To illustrate the problem here, a little thought experiment.[3] Consider Sid and Eric, two of our ancient cavemen ancestors. One day, Sid and Eric look up and see, pacing toward them, a hungry-looking sabre toothed tiger. Immediately, they both break into a run, escape and live to survive, and enjoy whatever cavemen do during retirement. However, there is a difference between them. Sid runs away from the tiger because he believes it wishes to eat him. Eric runs away because he loves sabre-toothed tigers, and furthermore believes that the best way to make a tiger really happy is to give it a healthy sprint across the Serengeti. One set of beliefs is true, one is false, but evolution doesn’t care what Sid or Eric believe—merely that they each pump their little legs as fast as their cardiovascular systems can support.

In short, evolution selects for adaptive behaviour. It does not select for truth. Listen to atheist Patricia Churchland:

Boiled down to the essentials, a nervous system enables the organism to succeed in…. feeding, fleeing, fighting and reproducing … Truth, whatever that is, definitely takes the hindmost.[4]

In short, on naturalism you have absolutely no good reason to trust your thoughts. None whatsoever. There is no good reason to assume that they deliver truth. As atheist Thomas Nagel writes:

An evolutionary explanation of our theorizing faculty would provide absolutely no confirmation of its ability to get at the truth. [5]

So what about Christianity? Why do Christians believe that we trust our thoughts, our thinking, and our beliefs? Quite simply because the Christian story is very different to the naturalist story. As Christians, we believe that we are created in the image of a God who is rational and who has created us with the ability to reason, to think, to discern. In the Christian story, we are not merely survival-directed creatures who have evolved by the blind forces of natural selection, but truth-directed beings created in the image of a God who is Truth.

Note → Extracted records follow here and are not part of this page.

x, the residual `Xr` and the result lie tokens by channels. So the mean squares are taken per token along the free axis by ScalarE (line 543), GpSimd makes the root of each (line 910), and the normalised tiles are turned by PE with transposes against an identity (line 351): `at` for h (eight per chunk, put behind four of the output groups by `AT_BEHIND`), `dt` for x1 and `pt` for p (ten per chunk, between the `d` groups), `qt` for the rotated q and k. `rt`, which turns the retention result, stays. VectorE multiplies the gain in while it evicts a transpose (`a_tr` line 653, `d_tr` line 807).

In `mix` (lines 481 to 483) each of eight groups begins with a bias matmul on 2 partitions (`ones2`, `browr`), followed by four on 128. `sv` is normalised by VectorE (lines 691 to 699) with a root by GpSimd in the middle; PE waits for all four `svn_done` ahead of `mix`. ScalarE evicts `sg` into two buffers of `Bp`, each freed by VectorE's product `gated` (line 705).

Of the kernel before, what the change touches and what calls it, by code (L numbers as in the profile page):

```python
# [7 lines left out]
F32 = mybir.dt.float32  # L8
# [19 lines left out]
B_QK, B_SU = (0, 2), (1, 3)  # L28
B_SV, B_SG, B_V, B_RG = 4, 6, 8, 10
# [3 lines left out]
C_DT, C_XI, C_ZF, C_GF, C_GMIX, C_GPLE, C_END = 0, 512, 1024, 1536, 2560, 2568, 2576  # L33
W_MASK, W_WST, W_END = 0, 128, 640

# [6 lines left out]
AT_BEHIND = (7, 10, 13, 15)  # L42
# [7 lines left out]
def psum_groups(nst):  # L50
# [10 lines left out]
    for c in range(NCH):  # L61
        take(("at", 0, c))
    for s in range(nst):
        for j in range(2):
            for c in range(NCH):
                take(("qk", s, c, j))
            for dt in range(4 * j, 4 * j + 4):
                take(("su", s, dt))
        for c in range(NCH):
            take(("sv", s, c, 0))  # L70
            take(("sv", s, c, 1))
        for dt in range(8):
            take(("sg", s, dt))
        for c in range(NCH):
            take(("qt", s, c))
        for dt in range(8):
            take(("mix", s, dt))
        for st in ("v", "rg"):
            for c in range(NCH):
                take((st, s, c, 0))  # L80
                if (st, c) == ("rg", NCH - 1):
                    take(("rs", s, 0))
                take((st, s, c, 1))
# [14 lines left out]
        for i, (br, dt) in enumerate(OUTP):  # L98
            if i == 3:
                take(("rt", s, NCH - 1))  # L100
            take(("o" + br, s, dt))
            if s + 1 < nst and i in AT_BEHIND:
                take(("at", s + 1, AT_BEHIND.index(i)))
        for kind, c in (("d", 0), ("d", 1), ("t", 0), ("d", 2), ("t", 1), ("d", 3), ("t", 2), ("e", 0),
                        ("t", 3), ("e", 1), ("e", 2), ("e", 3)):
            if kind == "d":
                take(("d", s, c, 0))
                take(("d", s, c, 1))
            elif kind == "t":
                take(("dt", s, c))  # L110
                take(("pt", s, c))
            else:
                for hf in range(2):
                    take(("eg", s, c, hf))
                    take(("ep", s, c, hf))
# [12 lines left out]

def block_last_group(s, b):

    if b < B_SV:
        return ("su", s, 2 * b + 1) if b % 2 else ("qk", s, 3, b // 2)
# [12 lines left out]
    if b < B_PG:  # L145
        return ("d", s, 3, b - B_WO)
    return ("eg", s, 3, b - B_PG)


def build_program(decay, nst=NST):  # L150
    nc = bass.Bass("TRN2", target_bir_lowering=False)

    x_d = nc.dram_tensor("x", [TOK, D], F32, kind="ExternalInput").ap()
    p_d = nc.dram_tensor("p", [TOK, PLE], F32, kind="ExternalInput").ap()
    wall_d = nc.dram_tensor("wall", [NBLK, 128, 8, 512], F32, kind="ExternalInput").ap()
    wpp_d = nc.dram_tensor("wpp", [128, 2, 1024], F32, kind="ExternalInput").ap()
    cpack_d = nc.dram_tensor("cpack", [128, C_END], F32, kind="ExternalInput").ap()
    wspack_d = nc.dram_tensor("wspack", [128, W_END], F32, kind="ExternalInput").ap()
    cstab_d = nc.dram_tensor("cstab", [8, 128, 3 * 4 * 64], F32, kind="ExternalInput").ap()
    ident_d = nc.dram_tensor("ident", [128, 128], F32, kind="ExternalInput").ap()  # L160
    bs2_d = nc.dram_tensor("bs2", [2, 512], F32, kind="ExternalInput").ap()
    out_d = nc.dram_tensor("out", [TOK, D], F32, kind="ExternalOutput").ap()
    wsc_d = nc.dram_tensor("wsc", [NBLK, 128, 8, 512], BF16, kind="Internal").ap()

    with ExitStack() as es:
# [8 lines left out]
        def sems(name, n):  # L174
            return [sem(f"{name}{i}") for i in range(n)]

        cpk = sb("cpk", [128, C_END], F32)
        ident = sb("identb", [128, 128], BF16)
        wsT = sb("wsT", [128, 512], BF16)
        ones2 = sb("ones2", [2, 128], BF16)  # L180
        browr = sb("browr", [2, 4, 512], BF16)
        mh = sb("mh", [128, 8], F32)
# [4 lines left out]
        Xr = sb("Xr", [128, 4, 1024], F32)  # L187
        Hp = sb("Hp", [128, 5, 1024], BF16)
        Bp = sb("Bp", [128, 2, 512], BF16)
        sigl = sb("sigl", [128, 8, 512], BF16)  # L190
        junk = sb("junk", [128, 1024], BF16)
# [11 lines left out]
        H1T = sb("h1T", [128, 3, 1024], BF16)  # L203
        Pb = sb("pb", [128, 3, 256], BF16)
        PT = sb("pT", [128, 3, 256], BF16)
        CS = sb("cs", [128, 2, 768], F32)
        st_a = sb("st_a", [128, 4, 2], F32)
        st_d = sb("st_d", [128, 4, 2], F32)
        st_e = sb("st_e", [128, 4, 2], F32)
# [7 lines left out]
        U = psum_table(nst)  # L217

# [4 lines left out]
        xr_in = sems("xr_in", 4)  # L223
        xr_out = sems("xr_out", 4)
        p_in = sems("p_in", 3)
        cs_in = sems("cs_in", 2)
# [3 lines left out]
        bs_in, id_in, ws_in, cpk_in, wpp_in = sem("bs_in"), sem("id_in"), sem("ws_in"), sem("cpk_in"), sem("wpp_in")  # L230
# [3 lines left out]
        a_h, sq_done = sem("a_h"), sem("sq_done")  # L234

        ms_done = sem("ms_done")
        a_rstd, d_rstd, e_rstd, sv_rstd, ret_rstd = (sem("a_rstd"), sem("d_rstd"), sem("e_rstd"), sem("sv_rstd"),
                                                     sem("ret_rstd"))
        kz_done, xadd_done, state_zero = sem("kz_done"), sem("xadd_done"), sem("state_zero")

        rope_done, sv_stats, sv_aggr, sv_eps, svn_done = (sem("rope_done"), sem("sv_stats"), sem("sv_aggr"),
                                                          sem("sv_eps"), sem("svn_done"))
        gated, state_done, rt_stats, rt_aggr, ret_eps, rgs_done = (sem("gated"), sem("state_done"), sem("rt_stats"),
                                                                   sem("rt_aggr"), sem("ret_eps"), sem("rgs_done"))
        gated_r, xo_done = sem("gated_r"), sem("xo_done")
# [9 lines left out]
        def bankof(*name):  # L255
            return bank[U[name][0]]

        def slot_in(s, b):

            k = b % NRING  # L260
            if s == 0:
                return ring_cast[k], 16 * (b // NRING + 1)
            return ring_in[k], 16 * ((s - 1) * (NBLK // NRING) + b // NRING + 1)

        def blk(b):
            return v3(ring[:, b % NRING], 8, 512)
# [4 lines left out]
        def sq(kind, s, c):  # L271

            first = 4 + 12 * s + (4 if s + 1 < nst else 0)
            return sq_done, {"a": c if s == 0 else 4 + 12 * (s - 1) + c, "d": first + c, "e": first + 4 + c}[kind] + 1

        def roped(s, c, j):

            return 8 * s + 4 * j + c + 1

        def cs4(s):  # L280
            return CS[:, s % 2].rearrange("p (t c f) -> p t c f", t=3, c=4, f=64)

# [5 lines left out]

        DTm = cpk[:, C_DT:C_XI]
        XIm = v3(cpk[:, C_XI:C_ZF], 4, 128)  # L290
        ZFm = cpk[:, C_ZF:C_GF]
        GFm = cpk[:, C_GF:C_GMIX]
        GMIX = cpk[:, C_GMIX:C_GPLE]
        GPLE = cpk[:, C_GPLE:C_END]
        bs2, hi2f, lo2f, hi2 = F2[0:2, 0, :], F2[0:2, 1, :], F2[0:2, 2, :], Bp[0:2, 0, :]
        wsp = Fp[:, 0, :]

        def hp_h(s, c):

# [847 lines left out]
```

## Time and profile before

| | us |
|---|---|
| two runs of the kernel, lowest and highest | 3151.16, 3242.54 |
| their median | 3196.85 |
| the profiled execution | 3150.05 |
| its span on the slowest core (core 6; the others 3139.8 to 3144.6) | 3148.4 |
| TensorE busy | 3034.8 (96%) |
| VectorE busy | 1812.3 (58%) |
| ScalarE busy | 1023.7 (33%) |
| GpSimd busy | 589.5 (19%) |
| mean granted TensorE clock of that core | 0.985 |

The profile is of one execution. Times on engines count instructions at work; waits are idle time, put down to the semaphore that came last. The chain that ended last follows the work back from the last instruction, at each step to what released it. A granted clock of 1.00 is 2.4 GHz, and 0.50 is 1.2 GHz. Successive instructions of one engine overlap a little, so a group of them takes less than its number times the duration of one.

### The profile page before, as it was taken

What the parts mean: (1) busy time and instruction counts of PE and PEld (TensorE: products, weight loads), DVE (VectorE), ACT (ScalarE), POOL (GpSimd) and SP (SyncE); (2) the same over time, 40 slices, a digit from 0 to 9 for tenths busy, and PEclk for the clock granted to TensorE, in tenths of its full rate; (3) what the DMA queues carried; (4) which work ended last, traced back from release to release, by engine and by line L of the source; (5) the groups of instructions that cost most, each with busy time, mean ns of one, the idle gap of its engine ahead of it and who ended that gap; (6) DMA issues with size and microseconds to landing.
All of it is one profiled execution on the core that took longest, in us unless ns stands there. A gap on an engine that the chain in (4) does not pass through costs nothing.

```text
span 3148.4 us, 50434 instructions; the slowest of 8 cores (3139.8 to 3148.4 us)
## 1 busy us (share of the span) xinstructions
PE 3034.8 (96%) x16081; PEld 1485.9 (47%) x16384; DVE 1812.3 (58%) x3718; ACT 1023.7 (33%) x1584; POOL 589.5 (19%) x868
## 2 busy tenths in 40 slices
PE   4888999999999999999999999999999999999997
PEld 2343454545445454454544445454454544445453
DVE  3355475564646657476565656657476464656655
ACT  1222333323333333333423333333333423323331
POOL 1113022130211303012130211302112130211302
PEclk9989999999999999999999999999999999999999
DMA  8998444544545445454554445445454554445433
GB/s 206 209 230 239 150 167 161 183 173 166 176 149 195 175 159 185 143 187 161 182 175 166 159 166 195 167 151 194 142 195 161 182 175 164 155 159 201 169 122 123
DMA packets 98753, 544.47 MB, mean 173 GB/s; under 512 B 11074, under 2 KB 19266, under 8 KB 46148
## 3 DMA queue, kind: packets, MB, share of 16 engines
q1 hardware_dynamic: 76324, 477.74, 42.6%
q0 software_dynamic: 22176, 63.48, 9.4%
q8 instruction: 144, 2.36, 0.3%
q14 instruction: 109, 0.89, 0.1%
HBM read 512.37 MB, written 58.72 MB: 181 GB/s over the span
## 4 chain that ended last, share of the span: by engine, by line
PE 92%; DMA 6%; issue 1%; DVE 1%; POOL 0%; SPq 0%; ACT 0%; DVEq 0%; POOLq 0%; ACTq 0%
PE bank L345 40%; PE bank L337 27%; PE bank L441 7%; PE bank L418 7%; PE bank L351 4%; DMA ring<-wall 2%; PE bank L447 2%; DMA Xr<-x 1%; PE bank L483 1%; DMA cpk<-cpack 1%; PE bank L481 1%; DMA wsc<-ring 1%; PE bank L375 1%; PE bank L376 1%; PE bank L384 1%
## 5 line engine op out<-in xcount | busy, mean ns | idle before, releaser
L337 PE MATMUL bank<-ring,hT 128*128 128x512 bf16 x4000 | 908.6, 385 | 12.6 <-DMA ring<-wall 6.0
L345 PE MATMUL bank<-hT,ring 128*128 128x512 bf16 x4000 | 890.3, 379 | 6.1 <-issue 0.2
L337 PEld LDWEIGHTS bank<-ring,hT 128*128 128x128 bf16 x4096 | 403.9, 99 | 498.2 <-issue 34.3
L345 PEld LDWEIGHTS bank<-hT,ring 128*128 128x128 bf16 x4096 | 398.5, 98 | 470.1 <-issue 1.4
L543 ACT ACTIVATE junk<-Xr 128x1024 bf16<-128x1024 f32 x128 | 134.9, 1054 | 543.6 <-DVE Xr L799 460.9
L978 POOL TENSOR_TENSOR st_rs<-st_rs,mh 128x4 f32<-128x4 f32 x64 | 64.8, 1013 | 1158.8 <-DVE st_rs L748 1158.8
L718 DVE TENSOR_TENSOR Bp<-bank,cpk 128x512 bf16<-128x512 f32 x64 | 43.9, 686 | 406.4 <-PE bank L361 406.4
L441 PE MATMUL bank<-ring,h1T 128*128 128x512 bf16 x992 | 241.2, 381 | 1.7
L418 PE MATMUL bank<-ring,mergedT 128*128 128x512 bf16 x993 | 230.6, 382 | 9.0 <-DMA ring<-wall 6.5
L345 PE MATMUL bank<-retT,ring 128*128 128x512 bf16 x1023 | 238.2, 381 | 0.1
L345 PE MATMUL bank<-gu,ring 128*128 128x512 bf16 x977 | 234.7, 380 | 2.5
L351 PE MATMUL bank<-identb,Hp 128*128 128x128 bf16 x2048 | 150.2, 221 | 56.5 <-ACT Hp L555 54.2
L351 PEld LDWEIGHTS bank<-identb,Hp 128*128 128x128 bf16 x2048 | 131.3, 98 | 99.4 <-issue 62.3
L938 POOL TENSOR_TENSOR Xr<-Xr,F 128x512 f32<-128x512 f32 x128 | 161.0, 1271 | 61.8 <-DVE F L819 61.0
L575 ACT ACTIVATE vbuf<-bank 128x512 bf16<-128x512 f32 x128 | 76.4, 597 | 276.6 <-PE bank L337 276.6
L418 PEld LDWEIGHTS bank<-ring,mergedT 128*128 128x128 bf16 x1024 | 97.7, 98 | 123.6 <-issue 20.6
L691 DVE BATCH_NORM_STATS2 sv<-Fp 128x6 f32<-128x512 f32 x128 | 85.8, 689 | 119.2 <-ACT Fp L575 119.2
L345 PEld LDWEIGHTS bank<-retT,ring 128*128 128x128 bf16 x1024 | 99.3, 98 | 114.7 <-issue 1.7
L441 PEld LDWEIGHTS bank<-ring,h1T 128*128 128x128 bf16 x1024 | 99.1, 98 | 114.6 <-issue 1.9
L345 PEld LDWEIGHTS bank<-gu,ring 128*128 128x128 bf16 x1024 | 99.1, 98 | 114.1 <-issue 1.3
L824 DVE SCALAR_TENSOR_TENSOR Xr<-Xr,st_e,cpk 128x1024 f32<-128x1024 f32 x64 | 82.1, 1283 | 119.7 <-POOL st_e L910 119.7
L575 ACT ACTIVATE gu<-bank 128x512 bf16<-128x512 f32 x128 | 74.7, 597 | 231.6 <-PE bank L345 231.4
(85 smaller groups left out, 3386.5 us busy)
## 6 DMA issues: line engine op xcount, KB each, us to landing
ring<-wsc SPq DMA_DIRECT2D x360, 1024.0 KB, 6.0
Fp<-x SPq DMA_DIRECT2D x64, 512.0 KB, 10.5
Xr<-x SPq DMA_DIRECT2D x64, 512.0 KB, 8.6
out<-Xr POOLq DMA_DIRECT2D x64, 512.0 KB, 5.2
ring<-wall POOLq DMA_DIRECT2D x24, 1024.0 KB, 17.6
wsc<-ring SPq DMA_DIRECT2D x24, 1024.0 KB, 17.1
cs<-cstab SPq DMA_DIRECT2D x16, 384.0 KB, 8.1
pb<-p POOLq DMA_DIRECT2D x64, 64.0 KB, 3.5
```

But crucially, God has not merely made us image bearers, but has placed us into a rational, ordered world in which things like science are even possible. It is because of who we are and whose image we bear that we can trust the veracity of our observations and deductions, and trust that we can know truth.

By contrast, when atheists reject God and reduce of all human experience to physical processes, they often end up with a form of determinism—everything in the world, including all of human experience, is simply physically determined by the movement of atoms and particles. This is a view of the world that has some profound and terrible consequences.

The first consequence is that if determinism is true, there can be no such thing as freedom, at least no genuine freedom. You may think that you have freely chosen to be an atheist, or to be a Christian, but actually you had no choice in the matter. You don’t choose your beliefs because they are true or false; you choose them because of the deterministic movements of atoms and particles.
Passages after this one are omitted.